Son parcours personnel illustre une évolution dans l’attribution du ruban rouge, qui ne récompense plus seulement les hauts faits militaires mais aussi les mérites civils. Un domaine où les Vénissians brillent tout autant, à l’instar de Pierre Pérol (1864-1938). Ce maçon de formation, propriétaire d’une entreprise de bâtiments, réalisa de nombreux ouvrages d’art dont les ponts La Feuillée et de l’Homme de la Roche, à Lyon, ce qui lui valut de recevoir la médaille étoilée sur proposition du ministre des Travaux Publics. Nombre de nos concitoyens suivirent plus tard l’exemple de ces hommes d’honneur, et leur liste est loin d’être close.

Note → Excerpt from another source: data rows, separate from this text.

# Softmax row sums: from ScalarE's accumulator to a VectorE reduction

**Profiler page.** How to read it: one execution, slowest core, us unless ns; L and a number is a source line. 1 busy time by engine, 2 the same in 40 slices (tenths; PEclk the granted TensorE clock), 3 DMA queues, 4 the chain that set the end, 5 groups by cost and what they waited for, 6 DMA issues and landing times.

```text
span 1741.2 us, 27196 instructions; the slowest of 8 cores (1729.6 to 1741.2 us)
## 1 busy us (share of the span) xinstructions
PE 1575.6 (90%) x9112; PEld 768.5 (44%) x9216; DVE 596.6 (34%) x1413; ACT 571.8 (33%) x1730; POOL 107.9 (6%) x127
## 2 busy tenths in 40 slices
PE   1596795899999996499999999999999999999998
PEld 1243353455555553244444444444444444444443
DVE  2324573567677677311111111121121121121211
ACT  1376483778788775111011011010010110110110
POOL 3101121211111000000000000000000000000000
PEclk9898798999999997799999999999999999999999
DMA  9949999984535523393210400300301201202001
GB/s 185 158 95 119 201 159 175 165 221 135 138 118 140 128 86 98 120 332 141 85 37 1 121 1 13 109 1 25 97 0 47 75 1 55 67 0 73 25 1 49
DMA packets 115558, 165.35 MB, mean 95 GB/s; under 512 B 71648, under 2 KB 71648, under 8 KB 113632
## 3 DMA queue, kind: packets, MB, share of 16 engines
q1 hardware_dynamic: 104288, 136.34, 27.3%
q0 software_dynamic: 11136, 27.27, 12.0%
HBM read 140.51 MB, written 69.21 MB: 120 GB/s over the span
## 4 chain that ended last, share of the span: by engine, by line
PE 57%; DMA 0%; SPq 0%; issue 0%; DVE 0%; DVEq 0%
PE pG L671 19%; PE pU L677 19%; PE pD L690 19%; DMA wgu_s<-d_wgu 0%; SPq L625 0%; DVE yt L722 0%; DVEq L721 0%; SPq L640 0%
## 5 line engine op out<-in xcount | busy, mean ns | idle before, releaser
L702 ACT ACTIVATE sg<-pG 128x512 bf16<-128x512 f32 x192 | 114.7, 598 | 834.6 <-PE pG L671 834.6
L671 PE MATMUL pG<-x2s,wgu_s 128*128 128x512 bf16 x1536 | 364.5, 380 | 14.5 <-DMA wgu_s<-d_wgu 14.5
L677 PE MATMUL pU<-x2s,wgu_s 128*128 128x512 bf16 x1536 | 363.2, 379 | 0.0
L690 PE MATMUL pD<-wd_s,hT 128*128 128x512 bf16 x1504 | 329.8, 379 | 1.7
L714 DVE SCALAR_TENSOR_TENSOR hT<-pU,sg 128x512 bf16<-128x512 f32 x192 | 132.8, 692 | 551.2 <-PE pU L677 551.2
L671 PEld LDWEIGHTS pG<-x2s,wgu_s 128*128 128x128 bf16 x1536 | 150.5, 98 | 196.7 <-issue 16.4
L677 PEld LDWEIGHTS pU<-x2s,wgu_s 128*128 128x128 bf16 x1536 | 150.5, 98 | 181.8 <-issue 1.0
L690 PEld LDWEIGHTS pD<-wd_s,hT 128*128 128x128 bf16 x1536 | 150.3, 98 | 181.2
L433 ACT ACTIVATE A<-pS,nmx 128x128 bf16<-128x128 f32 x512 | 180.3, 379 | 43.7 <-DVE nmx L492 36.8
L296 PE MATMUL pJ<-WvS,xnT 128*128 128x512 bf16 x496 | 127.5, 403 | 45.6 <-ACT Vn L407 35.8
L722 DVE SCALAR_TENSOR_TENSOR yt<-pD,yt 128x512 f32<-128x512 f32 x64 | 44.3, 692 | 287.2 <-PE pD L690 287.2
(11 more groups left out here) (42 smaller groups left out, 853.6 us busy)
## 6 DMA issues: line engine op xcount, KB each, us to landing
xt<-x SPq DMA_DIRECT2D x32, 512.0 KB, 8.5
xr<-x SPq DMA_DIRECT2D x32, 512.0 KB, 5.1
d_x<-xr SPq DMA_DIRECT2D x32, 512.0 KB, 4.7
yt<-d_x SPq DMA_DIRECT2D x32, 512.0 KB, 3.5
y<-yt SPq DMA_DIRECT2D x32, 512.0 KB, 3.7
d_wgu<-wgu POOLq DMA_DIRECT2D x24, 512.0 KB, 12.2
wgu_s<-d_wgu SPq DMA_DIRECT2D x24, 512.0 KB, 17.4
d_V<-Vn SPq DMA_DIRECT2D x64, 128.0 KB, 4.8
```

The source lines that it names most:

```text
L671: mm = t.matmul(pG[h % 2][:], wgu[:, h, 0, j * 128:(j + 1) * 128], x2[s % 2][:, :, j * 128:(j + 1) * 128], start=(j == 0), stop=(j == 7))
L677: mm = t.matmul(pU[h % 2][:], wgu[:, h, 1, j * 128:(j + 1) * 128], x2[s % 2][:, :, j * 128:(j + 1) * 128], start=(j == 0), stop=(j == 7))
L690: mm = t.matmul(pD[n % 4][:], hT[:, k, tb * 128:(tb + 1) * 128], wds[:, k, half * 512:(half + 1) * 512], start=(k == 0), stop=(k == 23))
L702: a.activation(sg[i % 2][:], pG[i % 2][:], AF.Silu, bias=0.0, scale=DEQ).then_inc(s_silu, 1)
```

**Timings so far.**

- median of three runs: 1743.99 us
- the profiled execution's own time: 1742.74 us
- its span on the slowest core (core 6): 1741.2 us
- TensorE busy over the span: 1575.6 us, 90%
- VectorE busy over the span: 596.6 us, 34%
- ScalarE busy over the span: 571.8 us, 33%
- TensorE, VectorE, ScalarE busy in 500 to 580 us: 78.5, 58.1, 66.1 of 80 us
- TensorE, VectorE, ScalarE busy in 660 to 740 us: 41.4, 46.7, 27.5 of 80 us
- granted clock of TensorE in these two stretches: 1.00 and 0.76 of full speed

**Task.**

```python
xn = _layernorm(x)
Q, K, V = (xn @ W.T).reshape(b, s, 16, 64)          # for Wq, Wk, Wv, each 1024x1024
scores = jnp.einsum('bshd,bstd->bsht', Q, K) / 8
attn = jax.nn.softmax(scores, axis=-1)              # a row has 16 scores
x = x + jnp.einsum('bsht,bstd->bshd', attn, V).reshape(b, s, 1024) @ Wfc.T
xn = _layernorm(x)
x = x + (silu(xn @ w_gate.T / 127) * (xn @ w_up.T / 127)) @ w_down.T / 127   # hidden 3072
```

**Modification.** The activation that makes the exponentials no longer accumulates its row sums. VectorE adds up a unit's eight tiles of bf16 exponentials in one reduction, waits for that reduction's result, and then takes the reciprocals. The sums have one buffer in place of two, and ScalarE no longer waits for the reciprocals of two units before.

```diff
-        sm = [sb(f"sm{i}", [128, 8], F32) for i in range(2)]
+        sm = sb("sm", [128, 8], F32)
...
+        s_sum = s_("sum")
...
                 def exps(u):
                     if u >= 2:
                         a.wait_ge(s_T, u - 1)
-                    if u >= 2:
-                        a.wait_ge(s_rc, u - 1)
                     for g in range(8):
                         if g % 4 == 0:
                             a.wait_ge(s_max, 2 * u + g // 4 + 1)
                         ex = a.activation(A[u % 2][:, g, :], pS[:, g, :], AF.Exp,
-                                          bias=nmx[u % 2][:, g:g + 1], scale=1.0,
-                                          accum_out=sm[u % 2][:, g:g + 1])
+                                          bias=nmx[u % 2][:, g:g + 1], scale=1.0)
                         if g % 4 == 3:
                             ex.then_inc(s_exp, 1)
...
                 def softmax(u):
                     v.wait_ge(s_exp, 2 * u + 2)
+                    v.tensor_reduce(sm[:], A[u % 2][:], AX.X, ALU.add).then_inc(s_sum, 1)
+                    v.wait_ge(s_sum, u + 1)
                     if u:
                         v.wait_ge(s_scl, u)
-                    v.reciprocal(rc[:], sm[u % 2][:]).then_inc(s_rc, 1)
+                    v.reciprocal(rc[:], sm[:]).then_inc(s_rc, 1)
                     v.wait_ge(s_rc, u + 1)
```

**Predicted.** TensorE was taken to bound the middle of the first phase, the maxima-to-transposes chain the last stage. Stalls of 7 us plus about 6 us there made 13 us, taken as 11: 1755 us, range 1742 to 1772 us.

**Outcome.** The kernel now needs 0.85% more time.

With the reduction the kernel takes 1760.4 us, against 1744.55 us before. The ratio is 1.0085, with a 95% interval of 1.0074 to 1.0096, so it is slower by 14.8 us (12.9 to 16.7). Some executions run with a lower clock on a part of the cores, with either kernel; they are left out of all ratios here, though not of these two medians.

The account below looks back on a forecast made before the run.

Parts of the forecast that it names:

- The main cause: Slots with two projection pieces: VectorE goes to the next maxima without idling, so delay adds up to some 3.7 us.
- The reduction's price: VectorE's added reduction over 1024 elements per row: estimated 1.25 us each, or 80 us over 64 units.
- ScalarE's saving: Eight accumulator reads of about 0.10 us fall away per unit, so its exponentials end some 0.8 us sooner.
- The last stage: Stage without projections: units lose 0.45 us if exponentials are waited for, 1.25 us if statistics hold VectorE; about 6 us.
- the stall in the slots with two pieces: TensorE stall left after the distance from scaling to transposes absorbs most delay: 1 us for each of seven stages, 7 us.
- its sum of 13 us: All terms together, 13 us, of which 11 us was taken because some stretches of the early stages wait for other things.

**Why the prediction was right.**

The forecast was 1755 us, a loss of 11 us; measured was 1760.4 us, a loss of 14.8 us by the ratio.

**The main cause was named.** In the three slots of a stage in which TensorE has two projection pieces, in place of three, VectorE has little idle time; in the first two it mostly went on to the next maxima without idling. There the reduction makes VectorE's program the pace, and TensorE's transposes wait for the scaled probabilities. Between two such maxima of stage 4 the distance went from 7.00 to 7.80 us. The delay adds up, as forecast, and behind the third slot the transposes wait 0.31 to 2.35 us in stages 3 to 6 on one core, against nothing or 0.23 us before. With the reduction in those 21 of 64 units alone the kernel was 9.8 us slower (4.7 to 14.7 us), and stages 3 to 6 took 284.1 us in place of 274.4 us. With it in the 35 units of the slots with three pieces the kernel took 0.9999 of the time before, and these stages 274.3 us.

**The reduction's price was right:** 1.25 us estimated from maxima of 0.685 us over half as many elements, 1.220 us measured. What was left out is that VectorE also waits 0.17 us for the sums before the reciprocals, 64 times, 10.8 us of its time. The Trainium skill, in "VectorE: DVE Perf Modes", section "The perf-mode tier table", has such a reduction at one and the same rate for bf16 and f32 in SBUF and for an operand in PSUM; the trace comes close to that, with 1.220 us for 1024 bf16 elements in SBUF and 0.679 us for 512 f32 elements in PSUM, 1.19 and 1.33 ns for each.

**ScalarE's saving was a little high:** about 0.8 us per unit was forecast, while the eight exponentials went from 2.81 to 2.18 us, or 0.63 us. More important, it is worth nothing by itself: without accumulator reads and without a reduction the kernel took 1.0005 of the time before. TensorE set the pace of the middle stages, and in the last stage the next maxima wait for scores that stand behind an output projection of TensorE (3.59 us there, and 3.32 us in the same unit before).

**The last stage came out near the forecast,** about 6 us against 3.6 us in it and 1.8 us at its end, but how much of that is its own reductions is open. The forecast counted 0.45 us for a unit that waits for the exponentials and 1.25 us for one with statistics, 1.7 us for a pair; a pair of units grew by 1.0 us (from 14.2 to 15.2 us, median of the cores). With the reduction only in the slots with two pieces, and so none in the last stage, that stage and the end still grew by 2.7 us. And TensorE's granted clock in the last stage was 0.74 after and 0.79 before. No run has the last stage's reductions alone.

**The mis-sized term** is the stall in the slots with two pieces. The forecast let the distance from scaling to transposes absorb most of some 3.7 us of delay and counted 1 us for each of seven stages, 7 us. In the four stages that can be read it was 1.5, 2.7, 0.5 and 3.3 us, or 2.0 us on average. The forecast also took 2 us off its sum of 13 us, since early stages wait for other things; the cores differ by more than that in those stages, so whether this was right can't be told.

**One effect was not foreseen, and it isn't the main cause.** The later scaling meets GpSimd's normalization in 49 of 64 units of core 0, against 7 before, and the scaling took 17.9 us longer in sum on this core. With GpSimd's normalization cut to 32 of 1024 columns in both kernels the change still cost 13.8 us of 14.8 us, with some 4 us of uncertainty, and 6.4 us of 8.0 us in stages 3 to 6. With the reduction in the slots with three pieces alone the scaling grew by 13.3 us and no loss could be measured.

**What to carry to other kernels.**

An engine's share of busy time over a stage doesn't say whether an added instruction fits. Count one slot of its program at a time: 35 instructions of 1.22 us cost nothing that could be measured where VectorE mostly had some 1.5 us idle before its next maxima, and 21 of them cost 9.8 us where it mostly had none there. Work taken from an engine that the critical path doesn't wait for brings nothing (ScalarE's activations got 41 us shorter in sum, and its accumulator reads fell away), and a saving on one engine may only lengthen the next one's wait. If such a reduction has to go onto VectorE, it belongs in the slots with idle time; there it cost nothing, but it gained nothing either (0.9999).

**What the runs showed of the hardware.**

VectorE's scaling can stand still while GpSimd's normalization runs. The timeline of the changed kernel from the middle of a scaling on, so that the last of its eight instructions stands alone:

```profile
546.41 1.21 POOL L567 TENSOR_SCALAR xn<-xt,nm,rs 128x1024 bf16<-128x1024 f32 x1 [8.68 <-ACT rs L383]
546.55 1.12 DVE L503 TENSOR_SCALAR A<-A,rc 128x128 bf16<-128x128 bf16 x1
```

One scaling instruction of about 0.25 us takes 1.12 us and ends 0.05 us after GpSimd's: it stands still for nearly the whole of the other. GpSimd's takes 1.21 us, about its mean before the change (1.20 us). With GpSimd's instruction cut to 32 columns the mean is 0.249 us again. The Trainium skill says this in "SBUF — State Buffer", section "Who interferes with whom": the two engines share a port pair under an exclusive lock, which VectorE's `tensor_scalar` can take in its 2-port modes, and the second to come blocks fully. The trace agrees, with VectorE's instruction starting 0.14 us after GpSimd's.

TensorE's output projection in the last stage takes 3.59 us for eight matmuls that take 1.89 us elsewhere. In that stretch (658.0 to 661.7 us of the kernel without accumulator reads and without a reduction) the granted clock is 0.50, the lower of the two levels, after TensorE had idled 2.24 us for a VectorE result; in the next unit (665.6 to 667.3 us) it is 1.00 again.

1879. Fleury Chosson quitte l’autre bout du monde et revient au village. Il a enfin obtenu le droit de porter à côté de son ruban rouge, la médaille que lui a donnée la reine Victoria. « Heureux qui comme Ulysse a fait un beau voyage, et puis est retourné, plein d’usage et raison, vivre entre ses parents le reste de son âge ».
Sources : Archives Nationales de France, dossiers personnels des membres de la Légion d’honneur (disponible en partie sur internet : www.culture.gouv.fr/public/mistral/leonore).